We have three nodes in the cluster, and currently, node B is the leader of the cluster as a whole. Most of our operations relate to a single database, and for that database, we have the following topology:


Note that in RavenDB, the cluster as a whole and a particular database may have different topologies. In particular, the primary node for the database and the leader of the cluster can and are often different. In this case, Node A is the primary for the database and node B is the leader of the cluster.

Under this scenario, we have Node A accepting all the writes for this database, and then replicating the data to the other nodes. Here is what this looks like for node C.


In other words, Node A is very busy handling requests and writes. Node C is just handling replicated writes. Just for reference, here is what Node A’s CPU looks like, the one that is busy:


In other words, it is busy handling requests. But it isn’t actually busy.
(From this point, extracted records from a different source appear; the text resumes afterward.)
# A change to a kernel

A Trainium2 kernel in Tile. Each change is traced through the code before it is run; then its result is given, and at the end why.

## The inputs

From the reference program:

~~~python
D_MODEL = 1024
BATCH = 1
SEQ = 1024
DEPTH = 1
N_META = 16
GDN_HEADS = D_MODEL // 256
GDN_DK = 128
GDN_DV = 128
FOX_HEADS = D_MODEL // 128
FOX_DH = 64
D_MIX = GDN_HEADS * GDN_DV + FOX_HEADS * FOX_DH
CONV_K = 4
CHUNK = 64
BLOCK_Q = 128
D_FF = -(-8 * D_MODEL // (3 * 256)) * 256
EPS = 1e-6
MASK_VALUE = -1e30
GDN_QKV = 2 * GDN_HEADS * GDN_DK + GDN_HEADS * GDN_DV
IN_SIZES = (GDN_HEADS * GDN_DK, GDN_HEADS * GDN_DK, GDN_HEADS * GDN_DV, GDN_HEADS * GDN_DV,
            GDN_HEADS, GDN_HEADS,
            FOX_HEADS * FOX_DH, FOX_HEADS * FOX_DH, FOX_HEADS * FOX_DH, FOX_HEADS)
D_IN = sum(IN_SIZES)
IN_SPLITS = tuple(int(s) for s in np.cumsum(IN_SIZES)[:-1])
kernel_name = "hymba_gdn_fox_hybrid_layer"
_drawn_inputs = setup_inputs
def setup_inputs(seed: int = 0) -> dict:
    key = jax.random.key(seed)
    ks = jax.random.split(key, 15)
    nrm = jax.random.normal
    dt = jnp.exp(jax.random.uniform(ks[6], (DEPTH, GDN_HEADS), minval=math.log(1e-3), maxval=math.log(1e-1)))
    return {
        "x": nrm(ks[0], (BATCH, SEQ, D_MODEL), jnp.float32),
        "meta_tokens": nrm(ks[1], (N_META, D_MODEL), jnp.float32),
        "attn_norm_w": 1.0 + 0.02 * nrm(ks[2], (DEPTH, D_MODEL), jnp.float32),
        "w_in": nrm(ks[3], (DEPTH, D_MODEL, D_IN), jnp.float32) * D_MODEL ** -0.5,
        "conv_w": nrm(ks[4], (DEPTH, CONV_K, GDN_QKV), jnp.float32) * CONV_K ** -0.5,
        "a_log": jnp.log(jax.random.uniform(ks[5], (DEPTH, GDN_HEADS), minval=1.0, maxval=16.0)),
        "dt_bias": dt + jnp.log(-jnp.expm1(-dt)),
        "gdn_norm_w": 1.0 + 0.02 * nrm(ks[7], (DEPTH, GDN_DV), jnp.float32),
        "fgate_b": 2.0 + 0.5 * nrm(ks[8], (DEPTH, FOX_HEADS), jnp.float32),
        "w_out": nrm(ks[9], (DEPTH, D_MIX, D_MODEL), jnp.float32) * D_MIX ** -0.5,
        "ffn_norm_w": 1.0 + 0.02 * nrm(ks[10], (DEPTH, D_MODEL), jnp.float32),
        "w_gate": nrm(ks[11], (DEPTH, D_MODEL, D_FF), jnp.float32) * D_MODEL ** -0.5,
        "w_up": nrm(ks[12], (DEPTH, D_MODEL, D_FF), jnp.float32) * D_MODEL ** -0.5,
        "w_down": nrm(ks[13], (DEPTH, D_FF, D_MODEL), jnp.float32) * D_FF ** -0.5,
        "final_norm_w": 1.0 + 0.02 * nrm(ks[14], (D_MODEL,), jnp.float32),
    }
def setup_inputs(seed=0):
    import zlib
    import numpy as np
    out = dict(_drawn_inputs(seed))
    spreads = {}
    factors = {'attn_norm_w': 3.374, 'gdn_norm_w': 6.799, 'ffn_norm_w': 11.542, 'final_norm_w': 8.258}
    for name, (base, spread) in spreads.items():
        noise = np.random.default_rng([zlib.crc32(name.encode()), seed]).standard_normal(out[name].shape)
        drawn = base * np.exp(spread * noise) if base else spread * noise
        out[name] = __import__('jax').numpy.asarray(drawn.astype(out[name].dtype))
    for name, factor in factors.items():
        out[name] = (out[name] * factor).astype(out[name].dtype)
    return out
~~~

We got a lot of spare capacity at hand.

This make sense, our benchmark scenarios is starting with tens of thousands of requests per seconds. A measly few hundreds per second aren’t actually meaningful load. The servers in questions, by the way, are t2.large with 2 cores and 8GB of RAM.

So we have a bug in releasing files when we aren’t “idle”. The files just pile up and eventually we run out of disk space. Here is what this looks like in the studio:


And clicking on details gives us:


So this looks bad, but let’s us see how this actually turns out to work in practice.

We have a failure on one node, which causes the database to be unloaded. RavenDB is meant to run in an environment where failure is likely and is built to handle that. Both clients and the cluster as a whole know that when such things happen, either to the whole node or to one particular database on it, we should respond accordingly.

The clients automatically fail over to a secondary node. In the case of the database in question, we can see that if Node A is failure, the next in like would be Node C. The cluster will also detect that are re-arrange the responsibilities of the nodes to indicate that one of them failed.

The node on which the database has failed will attempt to recover from the error. At this point, the database is idle, in the sense that it doesn’t process any requests, and will be able to cleanup all the files and delete them. In other words, the database goes down, restarts and recover.

Because of the different write patterns on the different nodes, we’ll run into the out of disk space error at different times. We have been running in this mode for a few days now. The actual problem, by the way, has been identified and resolved. We just aren’t any kind of pressure to push the fix to production.

Even under constant load, the only way we can detect this problem is through the secondary affects, the disk space on the machines that is being monitored. None of our production systems has reported any failures and monitoring is great across the board. This is a great testament to the manner in which expecting failure and preparing for it at all levels of the stack really pays off.

My production database is routinely running out of space? No worries, I’ll fix that on the regular schedule, nothing is actually externally visible.